It was only 300 metres but for Doncaster's Ben Parkinson, the most seriously wounded soldier to survive the war in Afghanistan, it must have seemed like a marathon.
Lance Bombardier Parkinson, who lost both legs and suffered brain and back injuries in a bomb attack in 2006, carried the Olympic Torch in his home town as thousands cheered and applauded his courage in some of the most emotional scenes of the torch relay to date.
The 27-year-old soldier was determined to walk the distance from Doncaster's Cenotaph on his prosthetic limbs without crutches.
L/Bdr Parkinson's mother Diane Dernie said he went a lot further than the distance he had been practising.
"Brilliant, brilliant day, we're so proud," she said, adding: "This town has been such a wonderful place for Ben. I'm just so proud of everybody. Whatever he does, Doncaster's behind him."
The paratrooper took about 26 minutes to complete the route along Bennetthorpe, in the town, and every step he took was cheered by crowds ten deep.
After he got back in his wheelchair he said: "I am so proud. I didn't realise how much support I had.
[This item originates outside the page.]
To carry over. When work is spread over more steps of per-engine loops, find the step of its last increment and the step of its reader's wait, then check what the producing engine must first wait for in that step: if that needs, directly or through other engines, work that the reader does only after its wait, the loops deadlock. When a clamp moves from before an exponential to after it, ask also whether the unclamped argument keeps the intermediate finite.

I was amazed", adding he felt "a million pounds."
L/Bdr Parkinson said the best part of the day was having 50 of his comrades from 7 Para Royal Horse Artillery line the route and cheer for him.
The paratrooper lost both legs and suffered brain and back injuries in a bomb attack in 2006.
The relay arrived in Doncaster after beginning the day in Sheffield and travelling through Rotherham.